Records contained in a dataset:
-----
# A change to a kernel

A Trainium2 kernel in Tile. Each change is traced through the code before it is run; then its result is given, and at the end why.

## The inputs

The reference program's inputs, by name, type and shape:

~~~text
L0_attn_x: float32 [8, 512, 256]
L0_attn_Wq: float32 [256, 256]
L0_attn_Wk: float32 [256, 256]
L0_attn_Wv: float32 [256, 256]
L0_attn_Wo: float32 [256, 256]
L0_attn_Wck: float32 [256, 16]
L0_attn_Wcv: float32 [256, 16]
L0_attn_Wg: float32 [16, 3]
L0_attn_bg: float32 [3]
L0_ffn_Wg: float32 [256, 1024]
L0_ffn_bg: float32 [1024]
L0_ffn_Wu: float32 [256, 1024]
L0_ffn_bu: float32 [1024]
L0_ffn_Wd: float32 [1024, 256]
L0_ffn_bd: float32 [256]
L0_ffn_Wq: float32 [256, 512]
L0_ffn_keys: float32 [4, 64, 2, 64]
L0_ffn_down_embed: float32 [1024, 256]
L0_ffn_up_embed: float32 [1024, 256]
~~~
-----
§ Your assignment
Out of the data above, set down the lines from the one with "A Trainium2 kernel" to the one with "L0_attn_Wk: float32 [256, 256]", both included, exactly as written and with no additions.

§ Output of the task
A Trainium2 kernel in Tile. Each change is traced through the code before it is run; then its result is given, and at the end why.

## The inputs

The reference program's inputs, by name, type and shape:

~~~text
L0_attn_x: float32 [8, 512, 256]
L0_attn_Wq: float32 [256, 256]
L0_attn_Wk: float32 [256, 256]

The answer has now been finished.